Дважды род столкнулся с Пушкиными — этим к концу XVIII века, к началу XIX века износившимся, просквозившим в пух родом, легковесным, как перо, лепечущим, развозящим легкие дворянские тела по проселочным дорогам и столичным проспектам, но и застревающим, оседающим легко, как пух, где угодно на всю жизнь. Только два ^репких и страшных устоя сохранили к концу XVIII века эти люди — первое, мысль, что род запутался и погасает, что нужно развозить по гостиным острые слова и подновленные жилеты, не то все и вовсе позабудут, что были такие дворяне Пушкины. Эти легковерные, расточительные, говорливые люди были поразительно скупы, что-то все осыпалось у них под ногами — вдруг полетят? И они скупились, зверски торговались за гривенник с извозчиком и смотрели на него, как на темного врага, подрывающего благосостояние неустойчивого рода дворян Пушкиных. Но, взобравшись на пролетку, улыбались легко и блаженно и уже почитали себя выше всех пешеходов; и второе — темная, скупая ревность к своим женам, — ревность, доставшаяся в наследство от предков, скупость к тому последнему владению, над которым они были властны в ту меру, в которую еще иногда их манило быть властными. И неудачи их преследовали. Отцы были женоубийцы, дети стали пустодомы. Идет история обид, отсиживаний, деревенских запустений, разорений, драк, супружеских воплей и французского лепета над головами пешеходов.
История сужается до пределов гостиной с выцветшими обоями, она доходит до клетки с французским попугаем.
История сужается в количестве лиц — она доходит до одного человека и вдруг расширяется за все пределы. И этот человек предъявляет все счета своего рода, и все отсиживания, все оппозиции и обиды, разорения и гибели, ревность и скупость, абиссинскую нежность и свирепость он называет по имени.
В отрочестве отметили его необыкновенную холодность. Он был Пушкиным до 1820 года, Ганнибалом — с 20-го по 30-й год. Сохранились письма и поступки его дядей Ганнибалов (Вениамина и Павла); в них чувствуются вовсю раскрытые горячие рты и сжатые кулаки людей, — а то и широкая изящность жеста. Письма Ал. Пушкина гораздо больше похожи по дыханию и руке на них, нежели на чванный и шепелявый, дрожащий «лепет отца и дяди Пушкиных.
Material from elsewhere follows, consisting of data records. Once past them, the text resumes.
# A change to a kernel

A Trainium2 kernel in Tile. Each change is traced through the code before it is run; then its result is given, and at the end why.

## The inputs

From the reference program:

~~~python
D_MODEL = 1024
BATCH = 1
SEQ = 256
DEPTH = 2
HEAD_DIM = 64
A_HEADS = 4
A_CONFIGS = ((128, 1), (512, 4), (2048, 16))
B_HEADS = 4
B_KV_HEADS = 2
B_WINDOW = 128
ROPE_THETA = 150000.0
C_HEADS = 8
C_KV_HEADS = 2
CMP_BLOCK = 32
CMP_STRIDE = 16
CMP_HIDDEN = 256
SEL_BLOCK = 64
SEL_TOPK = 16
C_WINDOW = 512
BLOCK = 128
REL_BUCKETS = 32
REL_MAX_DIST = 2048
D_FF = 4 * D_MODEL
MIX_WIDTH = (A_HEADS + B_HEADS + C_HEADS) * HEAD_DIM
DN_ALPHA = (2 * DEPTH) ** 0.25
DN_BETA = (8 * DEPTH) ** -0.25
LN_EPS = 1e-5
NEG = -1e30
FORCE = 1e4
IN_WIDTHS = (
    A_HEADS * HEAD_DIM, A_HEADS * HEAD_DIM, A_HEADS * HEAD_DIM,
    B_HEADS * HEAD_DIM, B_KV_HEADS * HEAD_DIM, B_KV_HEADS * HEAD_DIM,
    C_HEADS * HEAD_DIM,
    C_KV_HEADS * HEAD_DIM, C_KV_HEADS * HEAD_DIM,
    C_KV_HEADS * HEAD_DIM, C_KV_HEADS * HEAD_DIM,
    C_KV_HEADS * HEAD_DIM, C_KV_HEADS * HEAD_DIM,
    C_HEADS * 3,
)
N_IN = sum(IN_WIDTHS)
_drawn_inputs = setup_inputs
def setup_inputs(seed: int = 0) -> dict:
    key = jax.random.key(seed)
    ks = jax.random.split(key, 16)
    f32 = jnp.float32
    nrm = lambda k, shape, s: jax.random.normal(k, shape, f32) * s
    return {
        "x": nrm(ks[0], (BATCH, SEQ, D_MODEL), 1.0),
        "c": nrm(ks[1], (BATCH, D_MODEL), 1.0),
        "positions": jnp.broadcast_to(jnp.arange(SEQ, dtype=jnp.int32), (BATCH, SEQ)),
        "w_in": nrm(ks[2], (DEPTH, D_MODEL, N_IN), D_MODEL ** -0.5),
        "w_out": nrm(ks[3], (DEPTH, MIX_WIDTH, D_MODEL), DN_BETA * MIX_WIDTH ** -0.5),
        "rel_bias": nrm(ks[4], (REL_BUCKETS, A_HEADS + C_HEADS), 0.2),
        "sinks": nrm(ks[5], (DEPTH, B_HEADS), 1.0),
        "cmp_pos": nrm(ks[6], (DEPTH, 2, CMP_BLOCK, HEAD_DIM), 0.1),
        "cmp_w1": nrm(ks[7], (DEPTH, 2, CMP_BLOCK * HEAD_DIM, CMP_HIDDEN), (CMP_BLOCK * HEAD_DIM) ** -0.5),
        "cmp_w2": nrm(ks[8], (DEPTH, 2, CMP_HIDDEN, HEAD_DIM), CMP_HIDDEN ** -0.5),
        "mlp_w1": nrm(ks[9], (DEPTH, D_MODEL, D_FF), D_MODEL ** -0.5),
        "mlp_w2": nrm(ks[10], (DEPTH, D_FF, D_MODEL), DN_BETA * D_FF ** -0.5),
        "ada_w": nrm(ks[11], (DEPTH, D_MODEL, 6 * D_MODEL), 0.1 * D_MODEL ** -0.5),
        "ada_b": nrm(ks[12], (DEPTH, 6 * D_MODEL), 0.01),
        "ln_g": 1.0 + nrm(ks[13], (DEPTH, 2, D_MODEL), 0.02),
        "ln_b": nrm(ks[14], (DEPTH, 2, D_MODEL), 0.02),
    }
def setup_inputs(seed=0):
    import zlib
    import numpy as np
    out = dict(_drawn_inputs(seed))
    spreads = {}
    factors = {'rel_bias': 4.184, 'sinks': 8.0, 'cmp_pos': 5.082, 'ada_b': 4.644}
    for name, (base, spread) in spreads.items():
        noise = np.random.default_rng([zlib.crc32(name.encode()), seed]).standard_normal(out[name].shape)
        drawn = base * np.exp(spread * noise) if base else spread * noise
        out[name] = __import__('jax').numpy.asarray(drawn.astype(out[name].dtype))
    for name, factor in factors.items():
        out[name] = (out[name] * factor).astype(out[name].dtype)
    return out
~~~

Человек был на краю своего рода, который, истончаясь, летел под откос и разорялся уже сотню лет, а тут еще и повстречался с монстрами — новой породой — ганнибальством; человек был на отлете, на полном отшибе — он был дворянский кромешник. И он жадно искал друзей, род, женщину, родину — как опору, как условие и пищу жизни. Он их нашел, открыл и завоевал стихом и прозой, то есть воображением и путешествиями, по военному способу своего времени.
Дело идет о России.
Разговор идет о человеке, который взял на себя счеты своего рода и счеты всех старых мастеров. (В девятнадцатом веке взять на себя чьи-либо счеты иногда называлось: получить наследство.) Человек XIX века, который должен был предъявить дворянский билет, не мог спрятать Ганнибалов, они слишком были на памяти у всех: их память была в крыльях носа, в выпуклом лбу — etc. С Пушкиным можно было делать все что угодно — у Пушкиных было всего понемногу; но уж заодно потомок и Пушкиных отбирает таких, которые на отлете, на отшибе, в оппозиции. Для этого, правда, ему приходится лезть в грамоты, в боковые линии Пушкиных.
Минуя востроносого сластолюбца отца и брюхастого лепетуна (поэта!) дядю, — у которых были только карманные долги, — он выбирает свою родословную. Ни один из Пушкиных, названных им в своей биографии, ни Гаврила Григорьевич (агент царя Дмитрия), ни брат его Сулемша, ни окольничий Матвей Степанович, подписавшийся под актом уничтожения местничества, ни сын его Федор Матвеевич — раскольник и стрелец — не принадлежат к прямым предкам Пушкина. Он набрал их из боковых веток. Может быть, он отказался бы и от прямых своих прадеда и деда Пушкиных, если бы они не были убийцами, людьми «пылкими и жестокими».
С 1818 года он объявляет о себе, гордясь и хвастая тем, что ставит себя за пределы родовых оценок:
Дворяне, как дворня, приглашаются «критиковать коней».
За деда Авраама первая жена не хотела идти «понеже не нашей породы». То, что Ганнибал был «не нашей породы», что он был и камердинер, и наперсник, и русский дворянин из африканских князьков — для среднего представления николаевского времени о дворянстве, — ставит его в первый ряд предков. Тут все пригодилось — спор Пушкина с Булгариным об Аврааме Петровиче Ганнибале был делом кровного, жизненного значения для обоих; спор о том, был ли он денщиком или камердинером Петра, не должен быть забыт среди последних счетов, сведенных дуэлью и смертью.
Так он искал и нашел свой род.
И так же он искал и нашел, открыл родину.